The appointment marks an escalation in UK regulatory action against fintech payment providers. The FCA identified systemic weaknesses in EES’s financial crime framework and safeguarding arrangements, alongside governance and ownership defects. These gaps created significant risks of financial crime that could have harmed both consumers and market integrity.
Duncan Perring and James Bennett of Teneo Financial Advisory Limited now serve as interim managers. As officers of the Court, they are tasked with temporarily overseeing EES’s operations until a scheduled hearing on 11 June 2026. At that date, the Court may lift the current order or place EES into special administration—a formal insolvency process designed to preserve assets and arrange an orderly wind-down.
The action was initiated under the Payment and Electronic Money Institution Insolvency Regulations 2021. This framework gives regulators tools to intervene when payment firms threaten consumer protection or market stability. EES will have the opportunity to argue its case before the Court, but the FCA’s involvement suggests control weaknesses are extensive.

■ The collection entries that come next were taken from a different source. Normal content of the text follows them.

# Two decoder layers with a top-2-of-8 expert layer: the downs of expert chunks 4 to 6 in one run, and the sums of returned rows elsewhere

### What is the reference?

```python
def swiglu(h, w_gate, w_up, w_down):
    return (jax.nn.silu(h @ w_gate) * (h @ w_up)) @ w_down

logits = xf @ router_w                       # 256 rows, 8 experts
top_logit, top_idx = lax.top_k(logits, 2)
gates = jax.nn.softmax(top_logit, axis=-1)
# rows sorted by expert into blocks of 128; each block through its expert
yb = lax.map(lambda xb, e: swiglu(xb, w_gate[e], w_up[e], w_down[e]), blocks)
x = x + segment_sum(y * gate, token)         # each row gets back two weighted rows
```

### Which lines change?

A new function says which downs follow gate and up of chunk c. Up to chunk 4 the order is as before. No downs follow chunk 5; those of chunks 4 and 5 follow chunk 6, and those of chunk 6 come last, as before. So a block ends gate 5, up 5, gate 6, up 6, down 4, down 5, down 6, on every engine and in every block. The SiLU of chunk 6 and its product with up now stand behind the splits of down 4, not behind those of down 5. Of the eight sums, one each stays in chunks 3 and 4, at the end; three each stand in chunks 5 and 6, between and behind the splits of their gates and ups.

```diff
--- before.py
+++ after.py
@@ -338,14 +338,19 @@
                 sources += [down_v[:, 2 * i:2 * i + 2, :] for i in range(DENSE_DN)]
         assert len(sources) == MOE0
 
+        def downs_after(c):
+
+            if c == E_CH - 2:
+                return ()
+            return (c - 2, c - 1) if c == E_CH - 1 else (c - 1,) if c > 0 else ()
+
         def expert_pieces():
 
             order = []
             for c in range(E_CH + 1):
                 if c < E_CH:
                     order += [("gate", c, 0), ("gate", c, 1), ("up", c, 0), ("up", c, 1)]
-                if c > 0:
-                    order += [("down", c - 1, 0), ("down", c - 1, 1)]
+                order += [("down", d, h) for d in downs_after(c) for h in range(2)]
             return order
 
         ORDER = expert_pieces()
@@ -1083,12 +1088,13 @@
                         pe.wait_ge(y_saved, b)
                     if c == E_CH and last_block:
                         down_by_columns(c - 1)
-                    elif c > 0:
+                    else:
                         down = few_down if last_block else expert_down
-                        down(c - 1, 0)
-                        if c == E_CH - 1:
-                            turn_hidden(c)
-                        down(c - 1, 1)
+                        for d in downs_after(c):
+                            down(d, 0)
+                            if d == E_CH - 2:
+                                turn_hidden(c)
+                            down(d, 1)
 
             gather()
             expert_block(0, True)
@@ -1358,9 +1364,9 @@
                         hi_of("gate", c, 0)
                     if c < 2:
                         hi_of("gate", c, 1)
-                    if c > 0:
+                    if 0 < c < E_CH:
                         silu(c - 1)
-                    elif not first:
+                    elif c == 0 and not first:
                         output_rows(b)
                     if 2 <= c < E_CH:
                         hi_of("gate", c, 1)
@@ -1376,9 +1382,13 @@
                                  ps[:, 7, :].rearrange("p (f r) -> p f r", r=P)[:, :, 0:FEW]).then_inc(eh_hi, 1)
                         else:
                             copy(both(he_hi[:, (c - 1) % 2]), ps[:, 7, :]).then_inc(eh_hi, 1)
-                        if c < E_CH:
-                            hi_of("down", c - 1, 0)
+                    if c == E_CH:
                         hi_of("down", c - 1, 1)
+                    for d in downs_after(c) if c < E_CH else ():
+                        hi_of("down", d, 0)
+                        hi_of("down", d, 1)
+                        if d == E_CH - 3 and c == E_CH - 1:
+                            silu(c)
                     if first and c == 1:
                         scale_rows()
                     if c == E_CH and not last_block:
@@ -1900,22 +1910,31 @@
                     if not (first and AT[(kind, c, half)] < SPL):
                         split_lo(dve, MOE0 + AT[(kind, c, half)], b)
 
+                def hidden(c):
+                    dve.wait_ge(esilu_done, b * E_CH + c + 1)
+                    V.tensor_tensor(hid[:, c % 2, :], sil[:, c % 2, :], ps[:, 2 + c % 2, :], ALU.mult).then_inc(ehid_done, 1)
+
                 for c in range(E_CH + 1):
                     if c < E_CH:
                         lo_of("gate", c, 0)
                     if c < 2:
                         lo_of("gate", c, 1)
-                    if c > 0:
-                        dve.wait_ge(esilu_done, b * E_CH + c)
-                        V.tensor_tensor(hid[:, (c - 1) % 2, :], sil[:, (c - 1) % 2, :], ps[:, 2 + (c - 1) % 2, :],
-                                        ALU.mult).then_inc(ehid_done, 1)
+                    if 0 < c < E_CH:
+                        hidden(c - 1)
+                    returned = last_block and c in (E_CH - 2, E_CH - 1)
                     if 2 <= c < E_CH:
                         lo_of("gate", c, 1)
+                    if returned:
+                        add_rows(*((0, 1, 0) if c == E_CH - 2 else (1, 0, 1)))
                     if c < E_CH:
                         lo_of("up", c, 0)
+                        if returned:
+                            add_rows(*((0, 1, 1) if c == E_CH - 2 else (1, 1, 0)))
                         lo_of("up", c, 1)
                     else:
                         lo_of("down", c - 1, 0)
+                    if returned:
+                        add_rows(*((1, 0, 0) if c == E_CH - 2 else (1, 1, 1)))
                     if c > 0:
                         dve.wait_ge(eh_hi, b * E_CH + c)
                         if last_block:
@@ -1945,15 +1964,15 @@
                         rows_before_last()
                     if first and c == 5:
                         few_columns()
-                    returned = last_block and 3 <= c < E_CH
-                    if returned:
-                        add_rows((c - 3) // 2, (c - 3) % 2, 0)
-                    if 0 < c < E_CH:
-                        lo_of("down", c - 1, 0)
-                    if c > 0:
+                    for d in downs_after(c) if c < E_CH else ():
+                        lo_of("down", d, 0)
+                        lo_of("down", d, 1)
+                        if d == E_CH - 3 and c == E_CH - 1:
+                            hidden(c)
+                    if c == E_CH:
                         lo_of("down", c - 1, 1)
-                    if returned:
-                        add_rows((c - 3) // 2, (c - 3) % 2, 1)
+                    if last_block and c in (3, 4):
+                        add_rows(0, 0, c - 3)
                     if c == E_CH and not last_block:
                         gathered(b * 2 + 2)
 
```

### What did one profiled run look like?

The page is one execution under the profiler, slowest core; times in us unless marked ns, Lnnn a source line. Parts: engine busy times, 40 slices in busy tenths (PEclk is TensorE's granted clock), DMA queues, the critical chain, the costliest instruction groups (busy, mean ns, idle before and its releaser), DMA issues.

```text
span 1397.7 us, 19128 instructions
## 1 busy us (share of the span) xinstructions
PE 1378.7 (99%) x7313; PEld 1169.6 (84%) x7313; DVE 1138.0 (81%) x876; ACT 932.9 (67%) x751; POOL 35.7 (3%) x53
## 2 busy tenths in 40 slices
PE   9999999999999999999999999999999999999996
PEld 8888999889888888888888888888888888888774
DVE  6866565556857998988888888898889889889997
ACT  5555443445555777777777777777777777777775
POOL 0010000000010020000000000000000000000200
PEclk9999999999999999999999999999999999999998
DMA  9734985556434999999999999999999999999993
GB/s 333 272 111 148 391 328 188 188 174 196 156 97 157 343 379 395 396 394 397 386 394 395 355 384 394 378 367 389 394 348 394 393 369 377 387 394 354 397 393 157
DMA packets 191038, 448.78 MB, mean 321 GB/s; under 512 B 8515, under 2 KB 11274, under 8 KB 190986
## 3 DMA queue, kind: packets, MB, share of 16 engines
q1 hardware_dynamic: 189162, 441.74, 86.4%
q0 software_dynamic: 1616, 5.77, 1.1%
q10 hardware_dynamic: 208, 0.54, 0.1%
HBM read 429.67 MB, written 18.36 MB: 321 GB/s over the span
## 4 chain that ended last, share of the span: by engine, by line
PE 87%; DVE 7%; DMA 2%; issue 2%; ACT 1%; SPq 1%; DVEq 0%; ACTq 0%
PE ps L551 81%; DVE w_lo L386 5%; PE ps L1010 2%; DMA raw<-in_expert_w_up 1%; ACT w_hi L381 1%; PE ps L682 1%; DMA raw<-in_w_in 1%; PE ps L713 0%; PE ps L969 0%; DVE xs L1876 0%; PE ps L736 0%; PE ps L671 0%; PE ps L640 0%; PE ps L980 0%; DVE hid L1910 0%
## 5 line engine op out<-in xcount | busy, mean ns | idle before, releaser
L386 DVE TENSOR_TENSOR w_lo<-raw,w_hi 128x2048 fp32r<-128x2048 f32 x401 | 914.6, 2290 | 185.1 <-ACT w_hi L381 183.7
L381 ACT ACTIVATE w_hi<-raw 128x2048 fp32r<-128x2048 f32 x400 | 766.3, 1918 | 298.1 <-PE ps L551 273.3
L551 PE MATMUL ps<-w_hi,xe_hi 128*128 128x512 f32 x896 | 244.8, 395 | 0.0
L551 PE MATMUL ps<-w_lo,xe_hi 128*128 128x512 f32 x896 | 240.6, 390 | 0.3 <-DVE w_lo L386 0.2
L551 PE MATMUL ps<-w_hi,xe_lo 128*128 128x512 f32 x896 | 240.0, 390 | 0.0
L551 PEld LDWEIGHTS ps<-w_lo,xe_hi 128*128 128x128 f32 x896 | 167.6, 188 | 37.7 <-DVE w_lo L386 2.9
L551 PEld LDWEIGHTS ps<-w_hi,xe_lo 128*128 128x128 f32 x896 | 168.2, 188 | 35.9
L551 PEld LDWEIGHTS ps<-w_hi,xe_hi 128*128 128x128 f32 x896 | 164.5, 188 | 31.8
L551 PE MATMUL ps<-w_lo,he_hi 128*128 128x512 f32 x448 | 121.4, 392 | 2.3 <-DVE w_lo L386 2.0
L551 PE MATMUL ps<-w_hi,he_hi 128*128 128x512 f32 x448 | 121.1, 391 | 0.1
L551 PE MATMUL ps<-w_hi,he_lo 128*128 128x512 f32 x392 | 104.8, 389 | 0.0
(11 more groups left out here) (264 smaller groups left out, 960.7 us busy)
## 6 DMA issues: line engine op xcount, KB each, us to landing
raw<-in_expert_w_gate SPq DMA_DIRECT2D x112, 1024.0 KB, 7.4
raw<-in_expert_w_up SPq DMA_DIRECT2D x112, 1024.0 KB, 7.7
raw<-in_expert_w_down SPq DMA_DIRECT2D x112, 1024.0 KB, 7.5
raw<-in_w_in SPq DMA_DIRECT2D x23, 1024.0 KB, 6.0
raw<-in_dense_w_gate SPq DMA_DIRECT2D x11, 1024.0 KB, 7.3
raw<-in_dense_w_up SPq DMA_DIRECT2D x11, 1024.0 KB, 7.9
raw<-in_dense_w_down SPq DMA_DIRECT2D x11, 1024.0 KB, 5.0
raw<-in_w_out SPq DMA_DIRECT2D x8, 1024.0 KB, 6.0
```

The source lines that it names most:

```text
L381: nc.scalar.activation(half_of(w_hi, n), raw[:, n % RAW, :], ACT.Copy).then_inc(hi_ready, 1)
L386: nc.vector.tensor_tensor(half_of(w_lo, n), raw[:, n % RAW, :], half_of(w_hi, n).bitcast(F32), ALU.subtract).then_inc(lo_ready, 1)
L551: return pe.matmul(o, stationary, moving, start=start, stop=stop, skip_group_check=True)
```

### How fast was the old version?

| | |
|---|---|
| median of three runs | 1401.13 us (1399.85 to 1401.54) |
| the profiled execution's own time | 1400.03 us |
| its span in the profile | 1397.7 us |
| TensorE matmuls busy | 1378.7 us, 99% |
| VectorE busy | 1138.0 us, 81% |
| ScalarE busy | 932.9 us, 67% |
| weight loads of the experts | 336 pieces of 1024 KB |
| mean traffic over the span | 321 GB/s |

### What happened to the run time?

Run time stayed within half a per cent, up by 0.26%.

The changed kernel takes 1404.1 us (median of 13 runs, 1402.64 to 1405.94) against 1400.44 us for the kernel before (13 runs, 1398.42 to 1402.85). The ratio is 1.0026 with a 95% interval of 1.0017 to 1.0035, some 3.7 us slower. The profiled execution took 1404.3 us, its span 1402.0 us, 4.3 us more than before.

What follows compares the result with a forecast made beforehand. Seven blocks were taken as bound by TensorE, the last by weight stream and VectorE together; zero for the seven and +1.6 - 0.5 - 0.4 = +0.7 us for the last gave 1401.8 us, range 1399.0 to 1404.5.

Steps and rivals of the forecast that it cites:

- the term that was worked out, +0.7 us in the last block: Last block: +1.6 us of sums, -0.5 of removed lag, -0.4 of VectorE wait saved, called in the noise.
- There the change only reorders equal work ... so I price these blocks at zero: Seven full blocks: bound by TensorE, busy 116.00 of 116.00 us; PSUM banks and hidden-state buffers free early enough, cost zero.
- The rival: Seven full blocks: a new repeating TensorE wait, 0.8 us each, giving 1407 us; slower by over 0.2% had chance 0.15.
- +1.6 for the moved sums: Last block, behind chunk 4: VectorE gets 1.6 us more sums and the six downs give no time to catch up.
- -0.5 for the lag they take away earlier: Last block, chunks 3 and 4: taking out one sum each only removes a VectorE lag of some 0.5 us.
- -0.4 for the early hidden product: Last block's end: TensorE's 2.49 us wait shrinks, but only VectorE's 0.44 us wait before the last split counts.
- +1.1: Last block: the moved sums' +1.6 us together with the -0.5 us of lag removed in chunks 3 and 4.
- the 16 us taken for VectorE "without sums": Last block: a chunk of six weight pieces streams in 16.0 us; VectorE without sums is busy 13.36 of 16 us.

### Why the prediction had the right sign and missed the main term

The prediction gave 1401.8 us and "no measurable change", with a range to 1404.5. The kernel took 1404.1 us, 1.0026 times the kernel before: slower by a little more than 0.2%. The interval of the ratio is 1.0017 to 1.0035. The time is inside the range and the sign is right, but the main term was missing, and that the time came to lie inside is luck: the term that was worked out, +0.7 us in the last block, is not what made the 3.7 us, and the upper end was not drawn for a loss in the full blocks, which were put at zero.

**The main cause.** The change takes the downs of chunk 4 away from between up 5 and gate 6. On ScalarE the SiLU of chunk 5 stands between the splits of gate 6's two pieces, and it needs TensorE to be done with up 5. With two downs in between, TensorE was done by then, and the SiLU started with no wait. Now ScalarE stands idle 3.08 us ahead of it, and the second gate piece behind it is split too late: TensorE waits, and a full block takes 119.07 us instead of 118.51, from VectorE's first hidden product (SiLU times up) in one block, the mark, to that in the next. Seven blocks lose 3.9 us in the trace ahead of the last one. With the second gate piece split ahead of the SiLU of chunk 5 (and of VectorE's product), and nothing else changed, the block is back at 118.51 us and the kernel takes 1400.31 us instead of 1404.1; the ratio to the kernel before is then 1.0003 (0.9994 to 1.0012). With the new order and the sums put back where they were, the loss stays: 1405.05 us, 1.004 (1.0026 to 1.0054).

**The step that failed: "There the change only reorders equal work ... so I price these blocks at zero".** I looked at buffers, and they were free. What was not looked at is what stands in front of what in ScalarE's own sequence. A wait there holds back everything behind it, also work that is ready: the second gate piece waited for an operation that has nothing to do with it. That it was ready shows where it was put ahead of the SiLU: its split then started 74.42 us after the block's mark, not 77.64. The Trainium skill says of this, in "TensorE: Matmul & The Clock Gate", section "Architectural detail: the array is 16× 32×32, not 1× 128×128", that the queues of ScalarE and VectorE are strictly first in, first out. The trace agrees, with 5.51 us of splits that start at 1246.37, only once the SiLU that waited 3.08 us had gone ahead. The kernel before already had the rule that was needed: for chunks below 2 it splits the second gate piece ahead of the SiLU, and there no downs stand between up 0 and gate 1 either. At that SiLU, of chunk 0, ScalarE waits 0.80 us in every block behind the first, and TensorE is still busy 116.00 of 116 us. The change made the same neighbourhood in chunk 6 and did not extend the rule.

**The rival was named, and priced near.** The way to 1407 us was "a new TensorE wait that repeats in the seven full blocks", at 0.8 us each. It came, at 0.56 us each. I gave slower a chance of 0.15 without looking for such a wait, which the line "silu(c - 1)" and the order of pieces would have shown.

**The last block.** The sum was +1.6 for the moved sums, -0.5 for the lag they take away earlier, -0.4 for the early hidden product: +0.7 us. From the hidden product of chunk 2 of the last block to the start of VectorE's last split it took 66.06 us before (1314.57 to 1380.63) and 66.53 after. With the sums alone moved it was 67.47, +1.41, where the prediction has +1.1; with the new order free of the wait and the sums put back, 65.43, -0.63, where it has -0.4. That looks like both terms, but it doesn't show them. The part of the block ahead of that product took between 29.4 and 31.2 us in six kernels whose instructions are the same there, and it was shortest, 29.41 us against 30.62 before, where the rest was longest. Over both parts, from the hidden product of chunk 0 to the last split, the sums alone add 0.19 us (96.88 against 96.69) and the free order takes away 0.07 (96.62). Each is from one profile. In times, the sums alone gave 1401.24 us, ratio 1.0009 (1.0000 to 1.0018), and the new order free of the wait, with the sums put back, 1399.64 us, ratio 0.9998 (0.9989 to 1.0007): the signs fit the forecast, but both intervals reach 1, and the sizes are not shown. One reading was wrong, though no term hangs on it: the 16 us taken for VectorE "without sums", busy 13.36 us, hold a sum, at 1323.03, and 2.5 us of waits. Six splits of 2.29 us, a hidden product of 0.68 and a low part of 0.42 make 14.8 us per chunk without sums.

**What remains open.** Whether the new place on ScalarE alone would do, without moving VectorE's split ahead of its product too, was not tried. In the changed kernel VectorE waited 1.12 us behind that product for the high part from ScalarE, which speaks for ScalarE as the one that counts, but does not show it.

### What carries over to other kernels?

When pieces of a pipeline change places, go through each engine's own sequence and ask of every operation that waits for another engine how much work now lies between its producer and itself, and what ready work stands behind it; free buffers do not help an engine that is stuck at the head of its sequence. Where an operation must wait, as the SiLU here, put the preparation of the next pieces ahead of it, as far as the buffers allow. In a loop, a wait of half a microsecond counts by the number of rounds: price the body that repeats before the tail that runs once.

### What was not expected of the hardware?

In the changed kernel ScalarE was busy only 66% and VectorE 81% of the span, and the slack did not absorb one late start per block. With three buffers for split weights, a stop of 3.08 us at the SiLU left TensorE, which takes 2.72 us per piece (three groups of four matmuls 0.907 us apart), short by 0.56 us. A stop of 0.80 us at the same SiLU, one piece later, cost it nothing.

What this means for crypto-card users
Electronic money firms provide the settlement and custody infrastructure that crypto-card issuers depend on. If EES handled your card’s fund processing or safeguarding, the forced shutdown could delay account access or require an abrupt switch to a replacement provider. The FCA’s intervention reveals why safeguarding and financial crime controls matter to cardholders: weaknesses can trigger sudden service disruptions. Verify with your card provider whether EES was a counterparty and what backup arrangements exist.